Find the line in the entries below that contains "3. Constant counts.". Repeat it exactly, and every line after it through the line that contains "is left out.".

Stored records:

......

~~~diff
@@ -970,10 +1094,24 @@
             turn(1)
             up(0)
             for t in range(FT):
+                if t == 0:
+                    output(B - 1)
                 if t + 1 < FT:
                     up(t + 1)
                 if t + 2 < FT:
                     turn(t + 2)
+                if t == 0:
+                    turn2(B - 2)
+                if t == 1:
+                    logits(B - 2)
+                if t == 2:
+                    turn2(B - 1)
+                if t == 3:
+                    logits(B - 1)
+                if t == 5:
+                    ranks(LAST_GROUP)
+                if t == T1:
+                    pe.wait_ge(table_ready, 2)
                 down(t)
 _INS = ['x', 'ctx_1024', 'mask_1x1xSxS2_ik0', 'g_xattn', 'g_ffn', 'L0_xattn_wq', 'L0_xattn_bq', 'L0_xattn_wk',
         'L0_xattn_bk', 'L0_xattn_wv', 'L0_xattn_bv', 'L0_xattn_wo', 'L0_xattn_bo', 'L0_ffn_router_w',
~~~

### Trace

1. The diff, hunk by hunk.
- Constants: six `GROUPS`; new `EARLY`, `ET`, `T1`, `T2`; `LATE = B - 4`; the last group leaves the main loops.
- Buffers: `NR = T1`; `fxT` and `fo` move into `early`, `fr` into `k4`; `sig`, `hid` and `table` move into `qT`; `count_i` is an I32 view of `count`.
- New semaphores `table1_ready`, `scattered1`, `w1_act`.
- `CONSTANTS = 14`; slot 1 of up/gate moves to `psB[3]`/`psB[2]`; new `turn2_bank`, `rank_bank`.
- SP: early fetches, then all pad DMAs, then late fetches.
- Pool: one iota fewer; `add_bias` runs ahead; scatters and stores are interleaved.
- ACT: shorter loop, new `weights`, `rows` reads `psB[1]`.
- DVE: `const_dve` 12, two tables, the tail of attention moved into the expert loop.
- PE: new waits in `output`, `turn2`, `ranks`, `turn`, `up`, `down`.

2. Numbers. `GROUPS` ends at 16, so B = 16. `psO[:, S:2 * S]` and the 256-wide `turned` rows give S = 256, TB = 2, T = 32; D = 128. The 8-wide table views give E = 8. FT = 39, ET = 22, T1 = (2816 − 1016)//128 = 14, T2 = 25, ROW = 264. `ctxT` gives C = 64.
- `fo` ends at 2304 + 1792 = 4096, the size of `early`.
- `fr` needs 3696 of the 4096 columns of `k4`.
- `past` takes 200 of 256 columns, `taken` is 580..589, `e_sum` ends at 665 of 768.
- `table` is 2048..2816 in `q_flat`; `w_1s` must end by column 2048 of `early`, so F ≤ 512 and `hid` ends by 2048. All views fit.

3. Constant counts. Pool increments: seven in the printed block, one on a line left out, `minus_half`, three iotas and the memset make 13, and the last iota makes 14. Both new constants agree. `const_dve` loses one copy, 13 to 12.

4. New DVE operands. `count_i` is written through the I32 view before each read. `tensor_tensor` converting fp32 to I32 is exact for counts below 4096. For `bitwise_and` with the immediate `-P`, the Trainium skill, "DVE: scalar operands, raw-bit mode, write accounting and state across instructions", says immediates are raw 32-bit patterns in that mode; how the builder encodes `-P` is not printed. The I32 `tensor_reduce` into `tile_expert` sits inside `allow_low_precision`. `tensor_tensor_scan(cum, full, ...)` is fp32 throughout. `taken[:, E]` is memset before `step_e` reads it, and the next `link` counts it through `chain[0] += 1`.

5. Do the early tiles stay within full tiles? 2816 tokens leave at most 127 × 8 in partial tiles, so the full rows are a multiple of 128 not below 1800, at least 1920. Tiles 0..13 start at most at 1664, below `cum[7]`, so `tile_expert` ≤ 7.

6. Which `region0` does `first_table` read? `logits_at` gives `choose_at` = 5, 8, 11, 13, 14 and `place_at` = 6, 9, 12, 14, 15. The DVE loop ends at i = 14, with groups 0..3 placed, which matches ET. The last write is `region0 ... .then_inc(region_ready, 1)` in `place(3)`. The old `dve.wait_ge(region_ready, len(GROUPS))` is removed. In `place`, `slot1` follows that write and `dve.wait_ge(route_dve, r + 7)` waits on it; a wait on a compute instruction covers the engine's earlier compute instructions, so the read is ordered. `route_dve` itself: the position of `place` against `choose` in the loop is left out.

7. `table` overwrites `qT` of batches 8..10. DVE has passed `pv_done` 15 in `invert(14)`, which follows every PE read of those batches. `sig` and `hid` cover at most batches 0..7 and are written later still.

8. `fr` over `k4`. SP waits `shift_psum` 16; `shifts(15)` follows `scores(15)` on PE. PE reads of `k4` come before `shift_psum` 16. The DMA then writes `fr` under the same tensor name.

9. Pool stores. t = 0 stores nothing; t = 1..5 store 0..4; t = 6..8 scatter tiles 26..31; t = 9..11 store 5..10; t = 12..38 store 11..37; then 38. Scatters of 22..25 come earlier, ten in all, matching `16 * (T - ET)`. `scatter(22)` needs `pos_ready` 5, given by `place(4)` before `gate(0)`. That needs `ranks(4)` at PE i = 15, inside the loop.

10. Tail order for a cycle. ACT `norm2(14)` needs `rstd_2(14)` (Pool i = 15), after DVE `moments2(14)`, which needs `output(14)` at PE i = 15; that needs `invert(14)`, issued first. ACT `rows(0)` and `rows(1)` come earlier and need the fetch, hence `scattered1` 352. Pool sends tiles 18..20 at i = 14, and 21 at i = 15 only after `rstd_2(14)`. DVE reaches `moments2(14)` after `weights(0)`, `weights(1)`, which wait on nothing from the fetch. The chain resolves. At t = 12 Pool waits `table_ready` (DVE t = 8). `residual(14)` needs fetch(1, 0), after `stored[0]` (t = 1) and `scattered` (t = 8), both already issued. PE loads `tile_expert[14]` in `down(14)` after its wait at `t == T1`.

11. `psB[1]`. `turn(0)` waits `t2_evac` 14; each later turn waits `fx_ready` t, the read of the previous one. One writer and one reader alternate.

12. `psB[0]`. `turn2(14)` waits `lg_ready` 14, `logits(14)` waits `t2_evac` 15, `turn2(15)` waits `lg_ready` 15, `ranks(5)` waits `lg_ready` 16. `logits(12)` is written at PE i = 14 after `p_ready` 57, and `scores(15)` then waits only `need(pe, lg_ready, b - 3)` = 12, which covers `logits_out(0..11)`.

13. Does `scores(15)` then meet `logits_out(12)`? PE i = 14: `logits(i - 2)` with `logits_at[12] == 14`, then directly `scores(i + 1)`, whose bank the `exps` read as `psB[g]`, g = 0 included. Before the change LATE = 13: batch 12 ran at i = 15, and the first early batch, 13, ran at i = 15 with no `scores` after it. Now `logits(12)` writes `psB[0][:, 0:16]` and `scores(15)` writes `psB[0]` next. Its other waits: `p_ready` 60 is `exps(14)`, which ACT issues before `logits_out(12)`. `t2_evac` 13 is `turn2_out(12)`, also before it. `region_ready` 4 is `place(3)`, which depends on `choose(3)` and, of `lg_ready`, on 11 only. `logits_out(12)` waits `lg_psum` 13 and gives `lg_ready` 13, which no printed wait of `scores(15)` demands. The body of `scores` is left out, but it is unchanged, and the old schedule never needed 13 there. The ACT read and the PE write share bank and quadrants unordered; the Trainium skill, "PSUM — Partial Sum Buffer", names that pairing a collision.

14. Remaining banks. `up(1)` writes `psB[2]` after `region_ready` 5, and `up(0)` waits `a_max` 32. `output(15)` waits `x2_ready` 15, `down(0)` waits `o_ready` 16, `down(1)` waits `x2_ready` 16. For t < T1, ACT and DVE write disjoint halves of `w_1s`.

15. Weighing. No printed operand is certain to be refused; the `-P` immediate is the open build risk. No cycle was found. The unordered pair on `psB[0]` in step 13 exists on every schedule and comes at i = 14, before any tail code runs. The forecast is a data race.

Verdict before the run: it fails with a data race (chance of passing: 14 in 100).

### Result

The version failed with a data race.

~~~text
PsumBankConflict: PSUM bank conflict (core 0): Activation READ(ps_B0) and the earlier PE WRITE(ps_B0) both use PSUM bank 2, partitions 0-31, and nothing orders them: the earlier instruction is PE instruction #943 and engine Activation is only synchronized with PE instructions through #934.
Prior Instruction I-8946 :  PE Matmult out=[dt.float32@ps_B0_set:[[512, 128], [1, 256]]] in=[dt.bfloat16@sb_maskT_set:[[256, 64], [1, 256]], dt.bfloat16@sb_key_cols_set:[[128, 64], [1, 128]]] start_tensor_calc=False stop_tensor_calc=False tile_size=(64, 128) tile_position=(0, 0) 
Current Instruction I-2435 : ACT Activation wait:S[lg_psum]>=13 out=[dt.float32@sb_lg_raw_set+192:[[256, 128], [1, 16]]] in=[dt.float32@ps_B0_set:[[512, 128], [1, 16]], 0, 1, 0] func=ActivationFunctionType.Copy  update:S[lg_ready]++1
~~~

......

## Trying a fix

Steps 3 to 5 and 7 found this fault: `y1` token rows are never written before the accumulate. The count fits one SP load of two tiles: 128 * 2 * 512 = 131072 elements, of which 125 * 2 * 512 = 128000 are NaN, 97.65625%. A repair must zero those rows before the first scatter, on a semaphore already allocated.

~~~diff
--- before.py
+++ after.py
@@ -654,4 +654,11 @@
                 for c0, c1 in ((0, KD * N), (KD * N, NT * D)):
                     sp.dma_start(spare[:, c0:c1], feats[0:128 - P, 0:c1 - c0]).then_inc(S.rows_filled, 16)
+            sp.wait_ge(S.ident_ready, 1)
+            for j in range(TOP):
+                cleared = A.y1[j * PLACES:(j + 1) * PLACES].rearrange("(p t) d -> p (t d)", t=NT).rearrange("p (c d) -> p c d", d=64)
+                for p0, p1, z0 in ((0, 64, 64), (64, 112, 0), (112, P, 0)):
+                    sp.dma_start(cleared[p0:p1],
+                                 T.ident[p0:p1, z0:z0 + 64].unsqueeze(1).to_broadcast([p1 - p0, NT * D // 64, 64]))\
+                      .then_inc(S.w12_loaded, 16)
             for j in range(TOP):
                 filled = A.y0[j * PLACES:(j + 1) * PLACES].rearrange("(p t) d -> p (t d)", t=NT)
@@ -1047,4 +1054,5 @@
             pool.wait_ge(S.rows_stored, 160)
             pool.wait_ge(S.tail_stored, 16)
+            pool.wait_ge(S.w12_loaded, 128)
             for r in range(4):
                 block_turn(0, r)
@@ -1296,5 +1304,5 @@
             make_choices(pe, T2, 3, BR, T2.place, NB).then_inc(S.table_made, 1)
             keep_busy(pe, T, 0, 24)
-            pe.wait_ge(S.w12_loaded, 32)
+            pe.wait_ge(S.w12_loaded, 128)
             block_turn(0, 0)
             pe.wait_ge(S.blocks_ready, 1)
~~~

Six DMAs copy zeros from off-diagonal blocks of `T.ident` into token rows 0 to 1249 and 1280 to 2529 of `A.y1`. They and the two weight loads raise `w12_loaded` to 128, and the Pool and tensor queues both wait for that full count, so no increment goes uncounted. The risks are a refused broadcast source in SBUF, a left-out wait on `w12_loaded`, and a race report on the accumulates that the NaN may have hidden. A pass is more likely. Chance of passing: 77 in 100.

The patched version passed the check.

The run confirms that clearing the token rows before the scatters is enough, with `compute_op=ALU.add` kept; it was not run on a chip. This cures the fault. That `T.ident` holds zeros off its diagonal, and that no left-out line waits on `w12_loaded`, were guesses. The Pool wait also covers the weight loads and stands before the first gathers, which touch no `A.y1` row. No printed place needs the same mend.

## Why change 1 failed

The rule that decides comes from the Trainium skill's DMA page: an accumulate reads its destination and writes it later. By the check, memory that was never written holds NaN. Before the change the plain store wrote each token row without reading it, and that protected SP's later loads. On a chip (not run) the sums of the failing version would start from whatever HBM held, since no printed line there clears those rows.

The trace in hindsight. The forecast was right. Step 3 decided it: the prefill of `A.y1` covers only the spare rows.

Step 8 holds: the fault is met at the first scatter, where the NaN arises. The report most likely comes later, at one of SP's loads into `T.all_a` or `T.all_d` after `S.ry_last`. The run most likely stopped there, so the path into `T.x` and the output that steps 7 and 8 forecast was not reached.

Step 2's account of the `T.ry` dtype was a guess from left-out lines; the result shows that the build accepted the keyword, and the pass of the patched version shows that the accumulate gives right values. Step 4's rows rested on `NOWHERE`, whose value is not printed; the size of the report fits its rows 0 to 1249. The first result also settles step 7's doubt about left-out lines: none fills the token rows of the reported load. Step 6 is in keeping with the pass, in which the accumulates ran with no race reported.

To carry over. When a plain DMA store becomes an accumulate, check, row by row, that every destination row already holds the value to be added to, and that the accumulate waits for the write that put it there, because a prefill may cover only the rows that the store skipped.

......

▶ Answer section:
3. Constant counts. Pool increments: seven in the printed block, one on a line left out, `minus_half`, three iotas and the memset make 13, and the last iota makes 14. Both new constants agree. `const_dve` loses one copy, 13 to 12.

4. New DVE operands. `count_i` is written through the I32 view before each read. `tensor_tensor` converting fp32 to I32 is exact for counts below 4096. For `bitwise_and` with the immediate `-P`, the Trainium skill, "DVE: scalar operands, raw-bit mode, write accounting and state across instructions", says immediates are raw 32-bit patterns in that mode; how the builder encodes `-P` is not printed. The I32 `tensor_reduce` into `tile_expert` sits inside `allow_low_precision`. `tensor_tensor_scan(cum, full, ...)` is fp32 throughout. `taken[:, E]` is memset before `step_e` reads it, and the next `link` counts it through `chain[0] += 1`.

5. Do the early tiles stay within full tiles? 2816 tokens leave at most 127 × 8 in partial tiles, so the full rows are a multiple of 128 not below 1800, at least 1920. Tiles 0..13 start at most at 1664, below `cum[7]`, so `tile_expert` ≤ 7.

6. Which `region0` does `first_table` read? `logits_at` gives `choose_at` = 5, 8, 11, 13, 14 and `place_at` = 6, 9, 12, 14, 15. The DVE loop ends at i = 14, with groups 0..3 placed, which matches ET. The last write is `region0 ... .then_inc(region_ready, 1)` in `place(3)`. The old `dve.wait_ge(region_ready, len(GROUPS))` is removed. In `place`, `slot1` follows that write and `dve.wait_ge(route_dve, r + 7)` waits on it; a wait on a compute instruction covers the engine's earlier compute instructions, so the read is ordered. `route_dve` itself: the position of `place` against `choose` in the loop is left out.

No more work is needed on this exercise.